(1927, Rio de Janeiro–2004, Rio de Janeiro)

Divisor, 1968 
Performance documentation (September 29, 2018)
Courtesy Projeto Lygia Pape and Hauser & Wirth

Unlike the constructivists and the Latin American representatives of concrete art that followed them, the neoconcretism movement sought to return subjectivity, emotionality, and sensuality to geometric abstraction. Hence their attempts to represent complex human realities with simple colors and forms. An important artist of the postwar Brazilian avantgarde, Lygia Pape experienced her country in times of great historical contrasts: the futurist aspirations symbolized by the new capital, Niemeyer’s Brasilia, were destroyed by a military coup and a dictatorship which lasted two decades (1964–1985). In 1967, on the eve of the abolition of an already authoritarian constitution, Pape invited children from the favelas to walk the streets of Rio de Janeiro in a procession.
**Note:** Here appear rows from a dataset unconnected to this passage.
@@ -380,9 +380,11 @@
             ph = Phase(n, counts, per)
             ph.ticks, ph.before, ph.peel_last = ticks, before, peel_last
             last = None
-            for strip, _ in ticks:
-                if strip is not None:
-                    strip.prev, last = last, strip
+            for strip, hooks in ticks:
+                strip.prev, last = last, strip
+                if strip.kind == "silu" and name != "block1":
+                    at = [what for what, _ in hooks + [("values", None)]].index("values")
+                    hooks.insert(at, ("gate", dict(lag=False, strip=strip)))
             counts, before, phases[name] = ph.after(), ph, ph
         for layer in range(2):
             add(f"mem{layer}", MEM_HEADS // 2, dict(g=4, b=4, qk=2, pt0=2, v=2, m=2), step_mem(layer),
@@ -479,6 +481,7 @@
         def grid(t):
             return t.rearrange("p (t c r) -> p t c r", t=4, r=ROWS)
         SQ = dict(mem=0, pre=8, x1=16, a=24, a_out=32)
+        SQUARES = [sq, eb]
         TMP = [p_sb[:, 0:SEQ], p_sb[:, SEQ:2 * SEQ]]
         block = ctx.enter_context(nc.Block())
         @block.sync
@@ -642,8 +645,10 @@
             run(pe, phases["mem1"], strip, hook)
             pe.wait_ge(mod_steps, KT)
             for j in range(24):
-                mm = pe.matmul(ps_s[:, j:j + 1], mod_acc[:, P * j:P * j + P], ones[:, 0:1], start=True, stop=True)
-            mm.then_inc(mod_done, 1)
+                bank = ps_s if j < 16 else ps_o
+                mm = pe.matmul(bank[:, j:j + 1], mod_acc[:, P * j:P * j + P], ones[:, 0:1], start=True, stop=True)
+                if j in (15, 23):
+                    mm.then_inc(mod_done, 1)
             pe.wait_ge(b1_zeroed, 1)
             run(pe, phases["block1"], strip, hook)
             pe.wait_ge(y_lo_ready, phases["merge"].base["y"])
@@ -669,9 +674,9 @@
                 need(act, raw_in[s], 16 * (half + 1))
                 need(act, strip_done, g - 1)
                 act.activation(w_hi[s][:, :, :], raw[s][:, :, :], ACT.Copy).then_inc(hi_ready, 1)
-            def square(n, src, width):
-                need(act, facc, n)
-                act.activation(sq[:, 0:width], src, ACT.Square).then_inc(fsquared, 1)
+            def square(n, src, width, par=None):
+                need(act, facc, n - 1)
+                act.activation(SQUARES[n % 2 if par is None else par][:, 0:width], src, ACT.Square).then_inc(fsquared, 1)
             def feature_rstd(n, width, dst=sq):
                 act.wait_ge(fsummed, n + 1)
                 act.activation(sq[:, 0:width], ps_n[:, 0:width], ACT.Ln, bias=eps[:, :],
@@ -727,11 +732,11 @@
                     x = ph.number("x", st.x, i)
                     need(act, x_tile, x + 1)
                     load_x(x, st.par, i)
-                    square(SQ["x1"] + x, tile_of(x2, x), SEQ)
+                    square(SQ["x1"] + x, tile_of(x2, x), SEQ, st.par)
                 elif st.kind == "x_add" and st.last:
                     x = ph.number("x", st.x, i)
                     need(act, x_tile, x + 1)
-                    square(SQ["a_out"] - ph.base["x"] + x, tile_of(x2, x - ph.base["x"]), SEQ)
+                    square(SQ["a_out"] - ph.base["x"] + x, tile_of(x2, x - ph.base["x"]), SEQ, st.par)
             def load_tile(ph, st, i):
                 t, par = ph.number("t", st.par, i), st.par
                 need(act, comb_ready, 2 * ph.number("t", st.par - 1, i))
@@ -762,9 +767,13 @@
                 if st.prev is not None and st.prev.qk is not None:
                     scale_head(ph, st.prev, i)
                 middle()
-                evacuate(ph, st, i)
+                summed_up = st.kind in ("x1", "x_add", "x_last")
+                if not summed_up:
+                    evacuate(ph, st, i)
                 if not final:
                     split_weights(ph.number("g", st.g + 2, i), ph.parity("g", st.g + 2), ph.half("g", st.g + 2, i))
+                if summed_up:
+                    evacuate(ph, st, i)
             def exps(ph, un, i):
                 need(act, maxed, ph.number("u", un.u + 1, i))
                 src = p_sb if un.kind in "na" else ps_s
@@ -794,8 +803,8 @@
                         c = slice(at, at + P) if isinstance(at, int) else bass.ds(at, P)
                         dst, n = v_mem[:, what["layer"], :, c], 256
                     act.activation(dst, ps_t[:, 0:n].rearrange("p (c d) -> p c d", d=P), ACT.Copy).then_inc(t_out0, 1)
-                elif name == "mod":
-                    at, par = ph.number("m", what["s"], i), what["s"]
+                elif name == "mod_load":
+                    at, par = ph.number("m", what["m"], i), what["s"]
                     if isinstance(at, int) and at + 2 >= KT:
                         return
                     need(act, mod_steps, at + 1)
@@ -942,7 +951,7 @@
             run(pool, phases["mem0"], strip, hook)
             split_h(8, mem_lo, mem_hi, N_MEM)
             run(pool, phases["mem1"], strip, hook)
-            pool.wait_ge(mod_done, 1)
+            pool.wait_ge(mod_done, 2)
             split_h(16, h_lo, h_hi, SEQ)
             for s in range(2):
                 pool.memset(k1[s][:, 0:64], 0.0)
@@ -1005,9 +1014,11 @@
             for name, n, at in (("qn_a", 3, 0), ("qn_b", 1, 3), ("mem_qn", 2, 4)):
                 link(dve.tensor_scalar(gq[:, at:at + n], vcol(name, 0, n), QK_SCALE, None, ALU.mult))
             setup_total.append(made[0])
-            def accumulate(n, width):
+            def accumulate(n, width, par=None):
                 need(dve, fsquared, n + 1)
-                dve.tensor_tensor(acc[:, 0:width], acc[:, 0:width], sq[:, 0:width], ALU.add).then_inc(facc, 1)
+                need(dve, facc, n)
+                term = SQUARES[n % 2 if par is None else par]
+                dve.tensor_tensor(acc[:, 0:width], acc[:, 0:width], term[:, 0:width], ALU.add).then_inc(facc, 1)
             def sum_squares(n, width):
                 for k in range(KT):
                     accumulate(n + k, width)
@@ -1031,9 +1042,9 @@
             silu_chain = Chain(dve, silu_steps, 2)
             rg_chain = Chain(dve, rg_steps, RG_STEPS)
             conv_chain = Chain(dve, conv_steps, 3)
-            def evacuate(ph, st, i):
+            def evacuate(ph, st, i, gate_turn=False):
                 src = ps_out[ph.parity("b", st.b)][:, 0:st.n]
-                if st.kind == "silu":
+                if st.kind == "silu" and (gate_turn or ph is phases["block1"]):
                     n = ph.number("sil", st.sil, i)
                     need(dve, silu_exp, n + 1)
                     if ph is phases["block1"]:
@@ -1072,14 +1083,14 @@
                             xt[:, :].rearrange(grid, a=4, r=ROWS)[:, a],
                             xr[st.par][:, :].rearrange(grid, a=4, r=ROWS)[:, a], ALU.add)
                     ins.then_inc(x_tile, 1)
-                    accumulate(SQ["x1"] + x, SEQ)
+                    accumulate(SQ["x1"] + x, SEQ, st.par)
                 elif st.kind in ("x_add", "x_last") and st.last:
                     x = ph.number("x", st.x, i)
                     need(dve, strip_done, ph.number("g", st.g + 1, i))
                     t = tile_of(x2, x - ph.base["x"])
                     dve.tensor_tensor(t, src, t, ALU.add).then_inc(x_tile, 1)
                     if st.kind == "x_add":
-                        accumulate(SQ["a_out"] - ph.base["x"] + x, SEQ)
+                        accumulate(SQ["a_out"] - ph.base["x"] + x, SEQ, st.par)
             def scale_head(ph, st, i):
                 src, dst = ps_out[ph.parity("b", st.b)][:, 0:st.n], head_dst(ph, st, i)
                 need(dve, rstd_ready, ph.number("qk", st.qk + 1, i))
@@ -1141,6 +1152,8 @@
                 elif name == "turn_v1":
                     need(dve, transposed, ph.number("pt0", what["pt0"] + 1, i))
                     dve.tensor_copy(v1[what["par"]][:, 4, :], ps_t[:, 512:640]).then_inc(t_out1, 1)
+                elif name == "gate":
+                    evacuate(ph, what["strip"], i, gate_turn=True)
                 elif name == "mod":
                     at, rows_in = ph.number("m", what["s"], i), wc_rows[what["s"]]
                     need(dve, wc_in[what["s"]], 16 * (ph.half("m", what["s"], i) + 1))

The artist covered the children with a huge white cloth, the slits in which divided the crowd into single faces. Anyone could join the “carnival of the disenfranchised.” Divisor offered an opportunity to withdraw from the public space strictly regulated by the junta and into a zone of creative autonomy, albeit for a short while. This “social sculpture” made from white cloth and dedicated to human freedoms can rightly be considered part of the worldwide movement against oppression and inequality.